El siguiente fin de semana podría decir que fue muy diferente a cualquier otro finde en Bilbao. Comenzando porque la mayor parte del tiempo estuve fuera de la ciudad.
Luego de una semana sumida en la depresión, recibí el viernes con la noticia de que estaría sola en casa durante dos noches y tres días seguidos. La idea que por un lado me agradó, por otro no parecía muy agradable. Sin embargo, no era la única del grupo que se quedaría en Bilbo. Aunque las elecciones estaban a la vuelta de la esquina y muchos volaron a sus pueblos a votar, habíamos unos cuantos gatos que nada teníamos que hacer.
Así fue como el viernes en la noche tres de esos gatos decidimos salir a conocer, y luego de un par de horas coordinando vía el chat de FB a dónde rayos ir y cómo rayos llegar, terminamos poniendonos la hora de las 12:30 del medio en la estación del metro de Casco Viejo, en dirección a la costa, Plentzia.
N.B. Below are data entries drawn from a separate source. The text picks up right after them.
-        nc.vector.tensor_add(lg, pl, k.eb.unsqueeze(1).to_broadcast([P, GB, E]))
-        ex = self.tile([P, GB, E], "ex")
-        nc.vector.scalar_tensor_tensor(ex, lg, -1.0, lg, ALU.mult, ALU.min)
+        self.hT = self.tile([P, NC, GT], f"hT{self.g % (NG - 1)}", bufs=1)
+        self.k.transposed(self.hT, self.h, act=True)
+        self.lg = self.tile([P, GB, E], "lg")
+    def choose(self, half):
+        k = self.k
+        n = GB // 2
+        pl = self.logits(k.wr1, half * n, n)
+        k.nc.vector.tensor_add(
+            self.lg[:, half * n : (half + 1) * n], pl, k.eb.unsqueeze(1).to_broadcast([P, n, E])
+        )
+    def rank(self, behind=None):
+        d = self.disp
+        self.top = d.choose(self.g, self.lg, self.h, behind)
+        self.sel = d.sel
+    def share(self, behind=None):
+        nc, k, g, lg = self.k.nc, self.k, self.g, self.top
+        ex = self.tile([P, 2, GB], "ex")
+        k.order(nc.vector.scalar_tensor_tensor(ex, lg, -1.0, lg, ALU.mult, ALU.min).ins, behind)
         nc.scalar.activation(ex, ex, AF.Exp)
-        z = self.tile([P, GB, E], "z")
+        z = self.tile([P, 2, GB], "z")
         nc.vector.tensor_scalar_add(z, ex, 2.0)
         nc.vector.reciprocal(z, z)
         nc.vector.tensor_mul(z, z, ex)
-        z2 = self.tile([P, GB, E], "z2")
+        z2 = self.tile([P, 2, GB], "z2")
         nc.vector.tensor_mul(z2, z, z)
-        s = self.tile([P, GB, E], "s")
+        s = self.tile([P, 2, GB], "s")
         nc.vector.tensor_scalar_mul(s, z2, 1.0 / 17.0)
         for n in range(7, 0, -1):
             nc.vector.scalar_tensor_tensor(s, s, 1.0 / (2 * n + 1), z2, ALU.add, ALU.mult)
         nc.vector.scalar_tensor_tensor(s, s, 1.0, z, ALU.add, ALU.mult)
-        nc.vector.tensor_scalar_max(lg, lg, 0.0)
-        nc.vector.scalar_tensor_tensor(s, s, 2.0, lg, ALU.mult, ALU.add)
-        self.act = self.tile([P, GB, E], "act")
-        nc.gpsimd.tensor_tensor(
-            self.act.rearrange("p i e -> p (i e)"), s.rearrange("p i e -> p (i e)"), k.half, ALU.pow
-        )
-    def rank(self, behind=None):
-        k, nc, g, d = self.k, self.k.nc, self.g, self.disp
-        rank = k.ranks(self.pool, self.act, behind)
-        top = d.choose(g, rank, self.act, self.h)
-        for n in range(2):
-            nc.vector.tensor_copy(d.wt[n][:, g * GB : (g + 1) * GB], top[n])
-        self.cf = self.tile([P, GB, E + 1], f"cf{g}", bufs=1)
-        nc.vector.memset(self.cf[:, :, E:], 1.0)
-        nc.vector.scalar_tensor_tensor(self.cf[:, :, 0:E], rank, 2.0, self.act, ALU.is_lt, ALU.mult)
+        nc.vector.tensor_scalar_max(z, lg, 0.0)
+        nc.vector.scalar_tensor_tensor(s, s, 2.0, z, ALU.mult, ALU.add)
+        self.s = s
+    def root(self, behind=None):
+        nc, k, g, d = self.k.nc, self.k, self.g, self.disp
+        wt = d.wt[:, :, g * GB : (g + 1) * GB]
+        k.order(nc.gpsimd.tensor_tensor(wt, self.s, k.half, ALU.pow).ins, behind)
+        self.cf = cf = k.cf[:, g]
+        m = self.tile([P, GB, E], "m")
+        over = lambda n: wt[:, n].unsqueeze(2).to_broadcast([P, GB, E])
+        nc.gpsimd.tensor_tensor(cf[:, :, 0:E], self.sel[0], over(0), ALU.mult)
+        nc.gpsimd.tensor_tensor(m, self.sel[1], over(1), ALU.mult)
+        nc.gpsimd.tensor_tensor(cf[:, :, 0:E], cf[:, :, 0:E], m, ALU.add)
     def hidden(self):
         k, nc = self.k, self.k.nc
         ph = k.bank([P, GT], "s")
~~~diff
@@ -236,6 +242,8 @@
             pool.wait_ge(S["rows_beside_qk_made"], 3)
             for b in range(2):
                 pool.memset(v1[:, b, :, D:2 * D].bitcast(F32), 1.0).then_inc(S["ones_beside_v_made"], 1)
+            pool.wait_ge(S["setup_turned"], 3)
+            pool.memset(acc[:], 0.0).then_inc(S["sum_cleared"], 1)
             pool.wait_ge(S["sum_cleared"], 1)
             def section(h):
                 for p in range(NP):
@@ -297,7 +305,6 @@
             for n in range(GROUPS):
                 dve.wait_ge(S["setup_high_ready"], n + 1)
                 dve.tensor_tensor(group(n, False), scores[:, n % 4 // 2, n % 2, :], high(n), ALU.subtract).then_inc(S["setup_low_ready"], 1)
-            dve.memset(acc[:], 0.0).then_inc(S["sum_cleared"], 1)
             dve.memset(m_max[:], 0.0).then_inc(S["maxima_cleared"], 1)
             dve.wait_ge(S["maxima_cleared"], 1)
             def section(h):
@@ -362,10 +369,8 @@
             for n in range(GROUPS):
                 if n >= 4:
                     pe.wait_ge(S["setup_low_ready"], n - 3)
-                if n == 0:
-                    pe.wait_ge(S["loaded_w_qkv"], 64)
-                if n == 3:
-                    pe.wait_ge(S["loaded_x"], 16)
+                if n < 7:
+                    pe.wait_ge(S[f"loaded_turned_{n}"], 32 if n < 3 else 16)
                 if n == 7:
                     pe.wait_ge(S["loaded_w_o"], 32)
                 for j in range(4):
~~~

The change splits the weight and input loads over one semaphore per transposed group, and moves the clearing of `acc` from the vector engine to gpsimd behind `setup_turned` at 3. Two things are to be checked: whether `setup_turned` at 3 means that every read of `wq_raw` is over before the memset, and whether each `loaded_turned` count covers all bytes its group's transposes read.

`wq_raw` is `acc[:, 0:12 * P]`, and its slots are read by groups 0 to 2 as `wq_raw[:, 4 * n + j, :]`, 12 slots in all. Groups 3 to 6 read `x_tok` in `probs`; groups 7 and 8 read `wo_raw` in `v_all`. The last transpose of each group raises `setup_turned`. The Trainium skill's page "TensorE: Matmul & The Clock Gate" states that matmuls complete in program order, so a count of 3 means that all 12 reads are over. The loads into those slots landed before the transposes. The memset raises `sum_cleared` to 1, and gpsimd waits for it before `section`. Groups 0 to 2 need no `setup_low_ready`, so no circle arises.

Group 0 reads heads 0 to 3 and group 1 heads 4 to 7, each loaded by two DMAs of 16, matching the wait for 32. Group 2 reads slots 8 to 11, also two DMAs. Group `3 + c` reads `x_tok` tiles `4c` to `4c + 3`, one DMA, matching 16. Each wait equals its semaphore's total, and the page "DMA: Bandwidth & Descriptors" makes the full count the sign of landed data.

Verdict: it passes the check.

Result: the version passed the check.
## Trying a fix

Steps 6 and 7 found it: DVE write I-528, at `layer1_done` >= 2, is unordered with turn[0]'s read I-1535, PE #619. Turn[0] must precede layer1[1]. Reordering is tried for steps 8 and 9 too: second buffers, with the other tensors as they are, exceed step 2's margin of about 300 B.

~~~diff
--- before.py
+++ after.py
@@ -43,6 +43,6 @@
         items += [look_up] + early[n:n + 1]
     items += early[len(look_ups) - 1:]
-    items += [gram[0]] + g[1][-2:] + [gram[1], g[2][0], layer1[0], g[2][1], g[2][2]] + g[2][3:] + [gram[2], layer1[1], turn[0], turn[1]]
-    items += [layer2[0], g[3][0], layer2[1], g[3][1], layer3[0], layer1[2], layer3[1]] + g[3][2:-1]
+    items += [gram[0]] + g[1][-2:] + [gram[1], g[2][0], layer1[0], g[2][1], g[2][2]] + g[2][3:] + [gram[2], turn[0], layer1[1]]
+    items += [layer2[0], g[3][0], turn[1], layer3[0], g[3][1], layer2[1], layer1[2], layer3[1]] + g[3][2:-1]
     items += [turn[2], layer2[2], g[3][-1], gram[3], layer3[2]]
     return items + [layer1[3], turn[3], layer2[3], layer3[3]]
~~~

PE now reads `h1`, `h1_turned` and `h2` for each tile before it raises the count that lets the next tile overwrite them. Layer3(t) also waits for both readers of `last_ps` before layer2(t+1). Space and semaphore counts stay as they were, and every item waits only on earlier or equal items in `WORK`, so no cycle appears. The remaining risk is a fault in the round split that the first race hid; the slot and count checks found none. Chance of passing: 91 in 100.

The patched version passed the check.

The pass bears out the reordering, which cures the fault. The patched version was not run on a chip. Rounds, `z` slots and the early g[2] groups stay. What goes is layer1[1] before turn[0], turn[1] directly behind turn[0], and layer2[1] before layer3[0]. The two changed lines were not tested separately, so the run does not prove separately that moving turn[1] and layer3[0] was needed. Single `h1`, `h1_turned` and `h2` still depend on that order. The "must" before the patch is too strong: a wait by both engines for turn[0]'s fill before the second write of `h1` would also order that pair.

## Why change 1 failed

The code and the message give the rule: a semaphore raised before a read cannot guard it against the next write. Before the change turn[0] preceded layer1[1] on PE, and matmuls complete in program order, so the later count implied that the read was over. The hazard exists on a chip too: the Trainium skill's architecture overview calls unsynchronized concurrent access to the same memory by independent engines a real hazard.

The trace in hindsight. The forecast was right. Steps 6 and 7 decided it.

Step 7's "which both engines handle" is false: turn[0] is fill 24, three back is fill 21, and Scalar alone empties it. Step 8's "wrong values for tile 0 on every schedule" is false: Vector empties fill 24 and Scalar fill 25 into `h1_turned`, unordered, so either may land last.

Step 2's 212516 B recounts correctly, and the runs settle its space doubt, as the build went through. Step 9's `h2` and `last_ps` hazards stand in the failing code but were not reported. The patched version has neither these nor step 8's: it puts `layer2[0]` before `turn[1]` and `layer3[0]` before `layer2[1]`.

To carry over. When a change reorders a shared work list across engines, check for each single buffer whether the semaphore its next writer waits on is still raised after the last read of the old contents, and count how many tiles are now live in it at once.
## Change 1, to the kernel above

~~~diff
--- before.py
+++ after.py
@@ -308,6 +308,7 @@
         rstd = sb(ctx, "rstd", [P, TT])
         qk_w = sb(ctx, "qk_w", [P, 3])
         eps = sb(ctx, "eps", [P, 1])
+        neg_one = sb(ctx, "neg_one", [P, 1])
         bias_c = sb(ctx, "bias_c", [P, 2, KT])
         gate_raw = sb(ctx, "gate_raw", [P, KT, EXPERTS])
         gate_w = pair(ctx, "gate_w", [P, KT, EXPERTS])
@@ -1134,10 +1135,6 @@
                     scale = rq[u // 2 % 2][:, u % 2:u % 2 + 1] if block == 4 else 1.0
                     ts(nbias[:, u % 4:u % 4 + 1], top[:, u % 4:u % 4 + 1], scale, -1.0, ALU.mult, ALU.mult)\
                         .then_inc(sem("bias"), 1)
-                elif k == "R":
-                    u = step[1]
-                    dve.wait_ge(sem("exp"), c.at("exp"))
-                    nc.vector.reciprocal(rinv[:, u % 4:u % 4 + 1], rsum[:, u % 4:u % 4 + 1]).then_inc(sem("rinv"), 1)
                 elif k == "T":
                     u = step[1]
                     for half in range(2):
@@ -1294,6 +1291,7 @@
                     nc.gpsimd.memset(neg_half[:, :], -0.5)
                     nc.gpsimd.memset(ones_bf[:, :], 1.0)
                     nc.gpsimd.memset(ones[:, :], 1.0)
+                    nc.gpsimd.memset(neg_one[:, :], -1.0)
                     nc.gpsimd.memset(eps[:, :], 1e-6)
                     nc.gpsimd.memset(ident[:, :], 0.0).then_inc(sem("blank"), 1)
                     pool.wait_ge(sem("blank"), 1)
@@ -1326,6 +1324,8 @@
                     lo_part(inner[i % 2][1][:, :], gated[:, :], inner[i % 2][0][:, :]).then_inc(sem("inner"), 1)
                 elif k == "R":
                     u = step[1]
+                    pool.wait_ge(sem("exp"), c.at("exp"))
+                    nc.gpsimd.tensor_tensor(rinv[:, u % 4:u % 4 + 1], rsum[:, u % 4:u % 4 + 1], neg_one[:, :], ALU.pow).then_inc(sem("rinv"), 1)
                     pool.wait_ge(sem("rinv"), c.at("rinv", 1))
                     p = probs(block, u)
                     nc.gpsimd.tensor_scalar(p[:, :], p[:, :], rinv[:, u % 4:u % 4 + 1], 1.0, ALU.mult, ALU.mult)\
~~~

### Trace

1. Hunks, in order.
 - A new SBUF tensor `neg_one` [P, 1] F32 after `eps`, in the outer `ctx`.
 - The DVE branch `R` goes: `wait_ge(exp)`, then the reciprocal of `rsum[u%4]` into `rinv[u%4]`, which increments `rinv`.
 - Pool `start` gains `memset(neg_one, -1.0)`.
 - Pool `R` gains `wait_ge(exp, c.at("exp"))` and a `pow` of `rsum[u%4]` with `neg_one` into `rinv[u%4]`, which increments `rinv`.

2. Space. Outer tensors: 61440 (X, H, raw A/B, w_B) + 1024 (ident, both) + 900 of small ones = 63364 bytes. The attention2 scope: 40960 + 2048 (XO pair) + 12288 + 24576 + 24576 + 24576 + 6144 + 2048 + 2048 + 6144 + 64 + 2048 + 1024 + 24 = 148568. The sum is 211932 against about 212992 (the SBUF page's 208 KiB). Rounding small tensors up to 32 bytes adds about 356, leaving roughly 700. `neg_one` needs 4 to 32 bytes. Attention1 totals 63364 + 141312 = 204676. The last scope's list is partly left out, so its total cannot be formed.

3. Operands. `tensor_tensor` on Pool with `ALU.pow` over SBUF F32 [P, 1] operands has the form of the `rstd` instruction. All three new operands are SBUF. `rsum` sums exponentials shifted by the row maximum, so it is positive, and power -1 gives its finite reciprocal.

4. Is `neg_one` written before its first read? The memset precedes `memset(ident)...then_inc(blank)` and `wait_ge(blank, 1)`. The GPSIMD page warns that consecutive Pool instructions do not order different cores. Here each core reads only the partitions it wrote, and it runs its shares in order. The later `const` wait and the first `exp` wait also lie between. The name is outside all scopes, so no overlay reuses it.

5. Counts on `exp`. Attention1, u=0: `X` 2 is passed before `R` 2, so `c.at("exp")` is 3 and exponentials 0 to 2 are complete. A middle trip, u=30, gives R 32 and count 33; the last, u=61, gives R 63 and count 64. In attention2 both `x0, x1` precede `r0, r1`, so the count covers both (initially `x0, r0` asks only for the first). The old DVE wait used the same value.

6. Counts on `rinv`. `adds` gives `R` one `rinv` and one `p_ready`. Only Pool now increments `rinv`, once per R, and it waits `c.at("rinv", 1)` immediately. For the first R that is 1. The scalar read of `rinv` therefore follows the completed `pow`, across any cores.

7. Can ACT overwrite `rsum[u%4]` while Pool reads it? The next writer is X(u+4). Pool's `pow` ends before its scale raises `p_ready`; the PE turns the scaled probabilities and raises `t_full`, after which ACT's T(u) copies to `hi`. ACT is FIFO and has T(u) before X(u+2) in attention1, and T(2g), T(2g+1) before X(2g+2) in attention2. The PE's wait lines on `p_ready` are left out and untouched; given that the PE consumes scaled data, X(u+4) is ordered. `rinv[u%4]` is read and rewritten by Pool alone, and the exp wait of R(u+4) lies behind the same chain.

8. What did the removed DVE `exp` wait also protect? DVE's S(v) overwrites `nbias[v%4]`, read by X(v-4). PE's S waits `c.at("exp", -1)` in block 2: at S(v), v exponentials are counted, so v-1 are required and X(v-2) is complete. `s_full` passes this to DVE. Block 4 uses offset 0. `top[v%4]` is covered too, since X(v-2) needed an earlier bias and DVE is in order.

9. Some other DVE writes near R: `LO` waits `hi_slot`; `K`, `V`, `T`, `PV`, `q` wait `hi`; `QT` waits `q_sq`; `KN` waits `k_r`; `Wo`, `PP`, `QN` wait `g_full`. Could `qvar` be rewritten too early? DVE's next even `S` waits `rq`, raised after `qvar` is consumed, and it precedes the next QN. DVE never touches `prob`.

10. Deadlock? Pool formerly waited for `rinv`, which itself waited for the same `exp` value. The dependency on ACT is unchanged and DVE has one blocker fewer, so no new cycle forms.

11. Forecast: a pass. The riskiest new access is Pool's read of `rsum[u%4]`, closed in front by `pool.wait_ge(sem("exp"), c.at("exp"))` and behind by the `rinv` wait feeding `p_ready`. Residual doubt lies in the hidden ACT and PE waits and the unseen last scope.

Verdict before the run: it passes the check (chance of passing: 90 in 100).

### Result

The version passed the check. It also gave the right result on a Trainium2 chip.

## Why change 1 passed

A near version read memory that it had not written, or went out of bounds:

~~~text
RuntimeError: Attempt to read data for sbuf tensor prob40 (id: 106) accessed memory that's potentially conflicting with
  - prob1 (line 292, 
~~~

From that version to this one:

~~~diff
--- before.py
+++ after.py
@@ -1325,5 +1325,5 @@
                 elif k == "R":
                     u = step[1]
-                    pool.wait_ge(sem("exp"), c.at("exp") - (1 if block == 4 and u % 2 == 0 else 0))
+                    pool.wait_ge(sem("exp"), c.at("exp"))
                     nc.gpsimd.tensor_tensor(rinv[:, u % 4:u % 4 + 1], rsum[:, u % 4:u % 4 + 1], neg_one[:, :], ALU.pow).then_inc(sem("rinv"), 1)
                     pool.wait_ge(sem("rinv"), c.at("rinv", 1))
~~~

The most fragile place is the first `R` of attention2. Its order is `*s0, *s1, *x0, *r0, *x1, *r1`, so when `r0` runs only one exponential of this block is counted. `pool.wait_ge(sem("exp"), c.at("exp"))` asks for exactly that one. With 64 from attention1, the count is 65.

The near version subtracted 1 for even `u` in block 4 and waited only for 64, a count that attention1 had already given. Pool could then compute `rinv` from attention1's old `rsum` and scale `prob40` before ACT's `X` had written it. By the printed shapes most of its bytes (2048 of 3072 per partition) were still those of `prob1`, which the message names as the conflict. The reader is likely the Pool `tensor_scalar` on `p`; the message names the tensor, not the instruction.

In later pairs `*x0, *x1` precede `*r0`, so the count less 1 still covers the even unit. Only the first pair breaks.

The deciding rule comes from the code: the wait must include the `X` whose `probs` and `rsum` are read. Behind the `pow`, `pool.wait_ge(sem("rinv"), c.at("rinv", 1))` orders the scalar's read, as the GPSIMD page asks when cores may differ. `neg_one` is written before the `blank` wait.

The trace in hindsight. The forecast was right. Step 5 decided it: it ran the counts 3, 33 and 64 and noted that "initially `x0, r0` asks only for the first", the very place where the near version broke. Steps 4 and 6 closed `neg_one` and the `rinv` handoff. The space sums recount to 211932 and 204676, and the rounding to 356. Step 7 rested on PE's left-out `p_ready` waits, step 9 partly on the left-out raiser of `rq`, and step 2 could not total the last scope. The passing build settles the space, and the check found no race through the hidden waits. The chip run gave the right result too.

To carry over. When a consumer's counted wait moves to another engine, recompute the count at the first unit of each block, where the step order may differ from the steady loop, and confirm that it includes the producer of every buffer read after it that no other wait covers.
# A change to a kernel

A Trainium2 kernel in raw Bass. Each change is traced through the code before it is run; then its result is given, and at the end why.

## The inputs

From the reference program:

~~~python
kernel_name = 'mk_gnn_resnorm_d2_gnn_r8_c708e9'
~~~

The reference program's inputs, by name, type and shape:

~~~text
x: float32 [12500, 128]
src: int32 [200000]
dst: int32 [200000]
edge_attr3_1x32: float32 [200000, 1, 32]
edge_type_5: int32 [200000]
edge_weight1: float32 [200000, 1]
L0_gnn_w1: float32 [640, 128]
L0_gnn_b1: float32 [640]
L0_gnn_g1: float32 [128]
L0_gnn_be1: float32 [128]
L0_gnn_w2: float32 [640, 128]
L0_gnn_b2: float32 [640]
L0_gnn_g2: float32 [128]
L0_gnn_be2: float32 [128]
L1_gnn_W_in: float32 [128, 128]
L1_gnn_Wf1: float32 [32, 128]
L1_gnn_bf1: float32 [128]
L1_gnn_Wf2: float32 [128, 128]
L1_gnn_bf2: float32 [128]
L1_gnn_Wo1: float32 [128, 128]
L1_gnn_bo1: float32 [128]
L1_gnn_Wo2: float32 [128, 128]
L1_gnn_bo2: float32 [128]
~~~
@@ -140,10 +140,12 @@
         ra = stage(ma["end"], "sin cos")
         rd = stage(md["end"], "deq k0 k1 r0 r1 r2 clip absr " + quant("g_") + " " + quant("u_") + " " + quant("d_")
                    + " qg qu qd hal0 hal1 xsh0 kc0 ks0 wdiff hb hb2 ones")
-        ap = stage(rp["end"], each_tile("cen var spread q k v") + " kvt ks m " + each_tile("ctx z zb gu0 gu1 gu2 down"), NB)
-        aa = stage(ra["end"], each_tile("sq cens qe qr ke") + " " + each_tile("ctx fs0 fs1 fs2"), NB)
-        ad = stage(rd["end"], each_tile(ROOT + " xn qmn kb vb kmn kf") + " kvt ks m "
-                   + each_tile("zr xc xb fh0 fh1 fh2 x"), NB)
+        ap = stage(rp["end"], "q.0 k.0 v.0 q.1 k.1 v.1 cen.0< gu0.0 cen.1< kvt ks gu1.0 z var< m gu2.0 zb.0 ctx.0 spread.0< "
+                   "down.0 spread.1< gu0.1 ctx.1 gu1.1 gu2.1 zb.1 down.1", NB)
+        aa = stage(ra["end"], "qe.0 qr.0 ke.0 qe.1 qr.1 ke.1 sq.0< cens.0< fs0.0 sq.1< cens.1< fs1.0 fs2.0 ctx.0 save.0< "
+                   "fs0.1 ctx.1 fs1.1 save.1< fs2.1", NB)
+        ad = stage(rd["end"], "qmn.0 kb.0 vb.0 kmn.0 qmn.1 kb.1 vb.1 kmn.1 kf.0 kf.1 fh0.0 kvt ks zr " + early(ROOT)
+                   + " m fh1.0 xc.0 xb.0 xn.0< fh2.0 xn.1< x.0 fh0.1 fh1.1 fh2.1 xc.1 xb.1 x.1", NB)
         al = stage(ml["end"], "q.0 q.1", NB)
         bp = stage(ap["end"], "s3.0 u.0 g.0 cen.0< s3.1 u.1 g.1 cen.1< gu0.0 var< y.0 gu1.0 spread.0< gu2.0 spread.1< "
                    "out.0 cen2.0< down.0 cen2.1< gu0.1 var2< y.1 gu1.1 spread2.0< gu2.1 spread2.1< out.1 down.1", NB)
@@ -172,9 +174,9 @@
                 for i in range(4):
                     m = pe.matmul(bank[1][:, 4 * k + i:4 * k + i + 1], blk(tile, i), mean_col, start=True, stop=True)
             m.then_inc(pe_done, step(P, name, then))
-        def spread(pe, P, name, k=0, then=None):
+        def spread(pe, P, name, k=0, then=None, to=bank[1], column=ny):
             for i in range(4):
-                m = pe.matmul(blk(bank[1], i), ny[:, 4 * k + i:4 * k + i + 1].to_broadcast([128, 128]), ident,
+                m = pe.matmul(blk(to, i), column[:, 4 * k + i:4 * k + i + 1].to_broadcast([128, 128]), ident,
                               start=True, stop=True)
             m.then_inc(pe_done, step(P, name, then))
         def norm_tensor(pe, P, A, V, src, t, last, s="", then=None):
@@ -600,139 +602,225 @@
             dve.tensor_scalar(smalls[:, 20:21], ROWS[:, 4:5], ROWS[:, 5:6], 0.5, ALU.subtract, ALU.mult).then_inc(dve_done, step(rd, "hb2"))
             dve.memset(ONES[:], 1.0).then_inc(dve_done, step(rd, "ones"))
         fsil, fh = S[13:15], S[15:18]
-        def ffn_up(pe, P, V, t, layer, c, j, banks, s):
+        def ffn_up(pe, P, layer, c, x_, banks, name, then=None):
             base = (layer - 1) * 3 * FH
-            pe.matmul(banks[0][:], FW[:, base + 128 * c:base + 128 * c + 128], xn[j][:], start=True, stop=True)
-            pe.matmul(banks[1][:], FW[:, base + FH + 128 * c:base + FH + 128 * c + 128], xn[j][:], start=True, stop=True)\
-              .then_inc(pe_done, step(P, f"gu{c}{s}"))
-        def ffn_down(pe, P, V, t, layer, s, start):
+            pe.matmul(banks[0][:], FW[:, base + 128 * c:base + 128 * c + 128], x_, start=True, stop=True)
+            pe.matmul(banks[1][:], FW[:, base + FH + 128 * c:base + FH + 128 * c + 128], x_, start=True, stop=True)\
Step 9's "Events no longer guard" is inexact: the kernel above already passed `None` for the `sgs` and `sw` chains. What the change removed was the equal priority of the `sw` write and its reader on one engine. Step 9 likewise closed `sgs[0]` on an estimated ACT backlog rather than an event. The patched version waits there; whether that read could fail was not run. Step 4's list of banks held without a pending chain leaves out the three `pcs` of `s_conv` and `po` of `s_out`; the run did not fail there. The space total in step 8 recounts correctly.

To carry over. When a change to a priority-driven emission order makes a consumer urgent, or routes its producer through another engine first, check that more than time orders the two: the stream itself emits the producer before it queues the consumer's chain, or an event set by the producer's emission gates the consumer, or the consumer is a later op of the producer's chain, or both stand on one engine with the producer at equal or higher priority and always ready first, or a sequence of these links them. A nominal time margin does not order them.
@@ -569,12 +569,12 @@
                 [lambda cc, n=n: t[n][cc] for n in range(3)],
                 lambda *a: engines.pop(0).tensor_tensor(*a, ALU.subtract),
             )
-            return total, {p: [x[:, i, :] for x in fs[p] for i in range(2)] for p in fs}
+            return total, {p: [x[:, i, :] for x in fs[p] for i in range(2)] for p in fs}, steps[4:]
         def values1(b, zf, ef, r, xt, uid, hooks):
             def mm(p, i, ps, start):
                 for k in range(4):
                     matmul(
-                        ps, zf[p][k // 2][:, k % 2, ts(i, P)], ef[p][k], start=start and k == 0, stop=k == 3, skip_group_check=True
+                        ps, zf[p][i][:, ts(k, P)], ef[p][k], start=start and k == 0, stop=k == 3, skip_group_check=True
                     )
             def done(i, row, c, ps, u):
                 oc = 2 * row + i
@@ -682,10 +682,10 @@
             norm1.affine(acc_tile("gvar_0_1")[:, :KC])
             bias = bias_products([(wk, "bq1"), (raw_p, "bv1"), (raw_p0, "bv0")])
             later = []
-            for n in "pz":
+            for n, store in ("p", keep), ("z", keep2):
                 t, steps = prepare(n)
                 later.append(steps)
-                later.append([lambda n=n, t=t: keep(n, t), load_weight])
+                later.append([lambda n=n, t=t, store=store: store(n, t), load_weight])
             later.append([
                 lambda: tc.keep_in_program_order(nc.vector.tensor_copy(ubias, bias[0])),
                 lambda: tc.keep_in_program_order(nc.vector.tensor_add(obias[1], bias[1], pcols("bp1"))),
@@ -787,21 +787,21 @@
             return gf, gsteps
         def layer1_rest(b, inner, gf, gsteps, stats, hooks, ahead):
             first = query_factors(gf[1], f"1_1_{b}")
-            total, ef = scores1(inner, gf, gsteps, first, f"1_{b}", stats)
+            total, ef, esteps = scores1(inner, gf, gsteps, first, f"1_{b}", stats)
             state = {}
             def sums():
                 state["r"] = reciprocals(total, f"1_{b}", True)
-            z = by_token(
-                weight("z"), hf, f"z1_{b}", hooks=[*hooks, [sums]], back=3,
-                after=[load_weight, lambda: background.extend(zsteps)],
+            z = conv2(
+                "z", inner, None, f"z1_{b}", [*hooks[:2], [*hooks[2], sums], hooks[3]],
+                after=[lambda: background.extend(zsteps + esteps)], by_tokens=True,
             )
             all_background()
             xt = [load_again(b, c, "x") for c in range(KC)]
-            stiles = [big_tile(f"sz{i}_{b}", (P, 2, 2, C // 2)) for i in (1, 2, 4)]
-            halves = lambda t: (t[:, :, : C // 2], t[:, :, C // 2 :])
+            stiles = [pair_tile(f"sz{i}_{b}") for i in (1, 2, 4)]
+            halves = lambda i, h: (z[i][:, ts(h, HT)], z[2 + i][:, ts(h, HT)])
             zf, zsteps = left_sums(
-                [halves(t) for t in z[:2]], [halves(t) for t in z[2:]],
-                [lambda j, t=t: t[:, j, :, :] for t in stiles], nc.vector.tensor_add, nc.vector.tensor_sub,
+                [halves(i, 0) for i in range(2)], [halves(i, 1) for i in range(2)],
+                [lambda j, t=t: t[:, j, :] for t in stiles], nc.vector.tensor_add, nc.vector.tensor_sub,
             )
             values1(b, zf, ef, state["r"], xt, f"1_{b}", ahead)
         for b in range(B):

Claro que sabíamos que nos íbamos a levantar más tarde y que llegaríamos retrasados. Pero una vez reunidos aquel sábado, la aventura comenzaba. Luego de 40 minutos en el metro, llegamos a la última estación. Un pueblo que francamente, parecía estar habitado por fantasma. Las calles tan pequeñas como las que se figuran en algunos pueblos de Francia por la televisión, edificios con un techo no muy alto, pero de gran antigüedad, personas mayores, locales cerrados.
Caminamos entonces hacia la costa, y la imagen de una playa totalmente desertica me sorprendió bastante, aunque más sorprendente fue el reguero de surfistas en el mar Cantábrico. Claro que hacía un sol hermoso, pero la brisa estaba lo suficientemente fria como para querer evitar tocar el agua.
Luego de caminar un rato y conocer, pasamos por un super para comprar la comida: unos ‘bocatas’ (véase bocadillos de jamón, queso y pan frances…si, un sandwich). Así que nos sentamos en la orilla del rio a comer nuestros sandwich frios recien hechos. En una, la funda del pan salió volando y Migue salió a buscarla, porque no era posible que él llegara a Plentzia a ensuciar… al final terminó enlodado y casi casi se da tremendo estrallón. Al comer nos entretuvimos con unas palomas, dandoles las migajas de pan que habían quedado y seguimos caminando. Llegamos a lo que yo llamo «el bosque del oso Yogui», que es una especie de parque natural donde la gente va a hacer parrilladas y picnic.
Al caminar las 3 calles del pueblo, decidimos regresar, pero como era temprano todavía había oportunidad de hacer una segunda parada, ¿dónde sería? Ni idea. Decidiríamos un lugar cualquiera mientras estuviéramos en el metro. Así que sin saber dónde rayos estábamos, nos bajamos en Larrabastera. Para resumir, en Larrabastera sólo vimos dos cosas: una, muchos edificios de vivienda y dos, muchas tiendas de surf. ¡Ah si! Y la pantalla que parecía una ventana y al tocarla resultó ser una guía turística de la zona. Duramos como 15 minutos punchandola.
Finalmente, luego de tomar un café y hablar acerca de España (descubriendo cosas que no sabía de la madre patria), tomamos el metro de nuevo para dirigirnos a Casco Viejo. Aquí nos tomamos unas cervezas (yo con mi Coca Cola de siempre) y luego nos sentamos en unos escalones como tres mendigos a comernos lo que había quedado del jamón, el queso y el pan (todavía quedó jamón al momento de escribir esto). Tras un intento fallido de borcar la barca (reunirnos con más gente para durar un rato más) terminamos dandonos otra ronda de bebidas, hablar M por un tubo, y a las 12:30 pero de la noche volvernos a encontrar en la estación de Casco Viejo para tomar el metro de regreso a casa.